Notre petit-fils, comme tous les enfants du monde, a bien vite grandi. Il est désormais habitué à nous voir en Inde lorsque que nous leur rendons visite. A ces occasions, il est très fier de nous présenter à ses camarades de classe, à ses enseignants ainsi qu’au Directeur de son école. Lors de ses visites en France, nous avons remarqué qu’il avait déjà de nombreux repères : dans le taxi qui le ramène de l’aéroport, il reconnaît immédiatement la rue dans laquelle nous habitons ; il sait également très bien le chemin qui le conduit au parc le plus proche. Pour les repas, alors qu’en Inde, dresser la table est d’une simplicité enfantine (on mange avec ses doigts donc pas besoin de couvert), en France il est très content de pouvoir nous montrer qu’il sait utiliser correctement son couteau et sa fourchette. Pour nous aider à mettre le couvert, Il a même appris à disposer les couverts selon l’étiquette française et ça a l’air de l’amuser.
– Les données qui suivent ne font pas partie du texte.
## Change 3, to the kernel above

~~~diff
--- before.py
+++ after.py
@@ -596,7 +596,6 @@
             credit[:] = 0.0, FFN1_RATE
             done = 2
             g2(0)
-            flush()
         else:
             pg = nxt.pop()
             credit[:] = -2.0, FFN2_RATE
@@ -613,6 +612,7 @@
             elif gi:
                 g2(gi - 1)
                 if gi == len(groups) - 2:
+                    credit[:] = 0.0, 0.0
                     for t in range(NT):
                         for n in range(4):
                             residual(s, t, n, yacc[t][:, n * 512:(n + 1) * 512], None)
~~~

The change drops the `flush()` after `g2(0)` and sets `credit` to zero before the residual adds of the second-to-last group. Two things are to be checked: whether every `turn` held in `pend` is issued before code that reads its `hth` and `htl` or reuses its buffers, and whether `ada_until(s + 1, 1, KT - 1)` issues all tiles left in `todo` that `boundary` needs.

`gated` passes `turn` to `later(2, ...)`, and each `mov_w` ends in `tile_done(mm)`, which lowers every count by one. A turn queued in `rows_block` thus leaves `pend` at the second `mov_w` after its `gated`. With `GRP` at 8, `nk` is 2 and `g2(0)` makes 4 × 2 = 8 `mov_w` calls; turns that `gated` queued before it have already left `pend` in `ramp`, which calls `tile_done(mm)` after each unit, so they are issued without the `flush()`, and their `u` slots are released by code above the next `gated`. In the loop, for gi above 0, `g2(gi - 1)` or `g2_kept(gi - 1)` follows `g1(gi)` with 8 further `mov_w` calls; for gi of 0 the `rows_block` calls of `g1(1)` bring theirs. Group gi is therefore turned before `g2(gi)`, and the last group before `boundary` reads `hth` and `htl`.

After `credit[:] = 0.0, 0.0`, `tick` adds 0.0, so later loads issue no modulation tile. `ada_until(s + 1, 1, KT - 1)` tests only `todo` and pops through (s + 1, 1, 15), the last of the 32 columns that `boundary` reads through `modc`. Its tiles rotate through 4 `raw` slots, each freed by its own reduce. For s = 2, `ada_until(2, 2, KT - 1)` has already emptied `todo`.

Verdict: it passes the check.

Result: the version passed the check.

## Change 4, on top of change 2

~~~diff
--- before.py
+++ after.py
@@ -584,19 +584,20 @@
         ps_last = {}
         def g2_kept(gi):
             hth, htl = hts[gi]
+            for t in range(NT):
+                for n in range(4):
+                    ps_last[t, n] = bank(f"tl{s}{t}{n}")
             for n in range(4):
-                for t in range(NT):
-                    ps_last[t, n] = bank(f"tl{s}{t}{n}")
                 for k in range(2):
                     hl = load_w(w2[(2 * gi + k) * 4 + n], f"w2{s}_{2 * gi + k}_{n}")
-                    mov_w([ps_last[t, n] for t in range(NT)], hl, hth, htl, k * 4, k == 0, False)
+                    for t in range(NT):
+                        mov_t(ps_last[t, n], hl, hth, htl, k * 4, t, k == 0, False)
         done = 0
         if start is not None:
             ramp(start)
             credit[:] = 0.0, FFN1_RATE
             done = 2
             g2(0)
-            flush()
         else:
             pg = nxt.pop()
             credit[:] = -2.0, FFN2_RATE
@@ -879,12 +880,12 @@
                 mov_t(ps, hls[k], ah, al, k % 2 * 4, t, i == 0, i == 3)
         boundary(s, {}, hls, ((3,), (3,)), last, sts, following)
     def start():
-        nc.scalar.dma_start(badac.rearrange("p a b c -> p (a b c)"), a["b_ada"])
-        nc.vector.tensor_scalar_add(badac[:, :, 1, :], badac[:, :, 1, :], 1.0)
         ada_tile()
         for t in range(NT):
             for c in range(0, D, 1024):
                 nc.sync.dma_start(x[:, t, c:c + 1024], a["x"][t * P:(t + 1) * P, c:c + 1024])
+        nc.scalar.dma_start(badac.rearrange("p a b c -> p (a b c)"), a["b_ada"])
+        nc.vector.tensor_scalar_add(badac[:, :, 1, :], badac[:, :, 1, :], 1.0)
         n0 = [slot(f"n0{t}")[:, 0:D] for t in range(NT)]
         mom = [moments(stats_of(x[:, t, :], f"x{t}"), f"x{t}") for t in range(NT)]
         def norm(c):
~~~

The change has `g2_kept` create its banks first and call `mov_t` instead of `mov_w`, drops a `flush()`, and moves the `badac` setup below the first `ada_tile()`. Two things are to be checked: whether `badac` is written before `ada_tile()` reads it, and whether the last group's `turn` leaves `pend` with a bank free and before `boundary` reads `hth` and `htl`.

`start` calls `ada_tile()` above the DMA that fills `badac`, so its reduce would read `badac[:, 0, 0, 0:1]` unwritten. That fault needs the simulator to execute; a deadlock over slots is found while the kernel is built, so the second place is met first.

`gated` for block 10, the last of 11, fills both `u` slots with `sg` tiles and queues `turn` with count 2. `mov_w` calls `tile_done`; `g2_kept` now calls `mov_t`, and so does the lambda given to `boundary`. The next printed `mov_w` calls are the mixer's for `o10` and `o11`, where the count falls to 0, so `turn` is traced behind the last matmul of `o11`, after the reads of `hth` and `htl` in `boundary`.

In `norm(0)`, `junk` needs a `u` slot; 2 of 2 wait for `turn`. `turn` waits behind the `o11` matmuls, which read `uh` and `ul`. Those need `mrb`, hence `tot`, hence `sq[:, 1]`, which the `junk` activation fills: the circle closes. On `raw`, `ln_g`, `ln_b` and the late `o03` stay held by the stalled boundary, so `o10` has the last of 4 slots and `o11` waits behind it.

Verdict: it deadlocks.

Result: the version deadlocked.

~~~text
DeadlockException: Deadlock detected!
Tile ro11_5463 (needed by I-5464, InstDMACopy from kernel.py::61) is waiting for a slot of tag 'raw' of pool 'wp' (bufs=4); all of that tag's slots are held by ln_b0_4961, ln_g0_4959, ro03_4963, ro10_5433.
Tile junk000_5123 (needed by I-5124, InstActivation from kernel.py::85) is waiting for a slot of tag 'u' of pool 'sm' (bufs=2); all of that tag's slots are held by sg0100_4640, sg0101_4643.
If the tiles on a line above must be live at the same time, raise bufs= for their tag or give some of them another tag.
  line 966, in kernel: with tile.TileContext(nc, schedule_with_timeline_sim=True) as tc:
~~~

Bien qu’il comprenne parfaitement bien le français, il a du mal à le parler sauf pour dire de façon surprenante quelques mots français dont il ne connaît pas la traduction anglaise tels que « buanderie » et « brouette ». Ça a toujours été très touchant de l’entendre dire ces mots avec application alors que ce ne sont quand même pas des mots très fréquents. Par ailleurs, il adore quand son grand-père lui parle français avec l’accent stéphanois ; du coup, à six ans, il a commencé à vraiment parler français en imitant cet accent qui le fait rire.
Comme tous les enfants, il est très espiègle. J’ai fait le choix de lui parler systématiquement en français (sa mère lui parle en français mais aussi en anglais dans les cas d’actions à exécuter rapidement ; par contre, quand je le sens fatigué, j’accepte de lui parler en anglais aussi bien que je le peux !!! Et là, Il n’hésite pas à me corriger les fautes de vocabulaire et/ou de prononciation : c’est un bon exercice d’humilité et une excellente façon d’améliorer mon anglais.
Nous vivons donc plutôt bien la bi-culturalité au sein du couple de notre fille et de notre gendre. Grâce à Skype et maintenant à WhatsApp, il est relativement facile de gérer l’éloignement : nous avons au moins deux à trois contacts par semaine. Notre petit-fils, depuis ses cinq ans, échange même quelque fois directement avec nous sur WhatsApp avec le téléphone de ses parents.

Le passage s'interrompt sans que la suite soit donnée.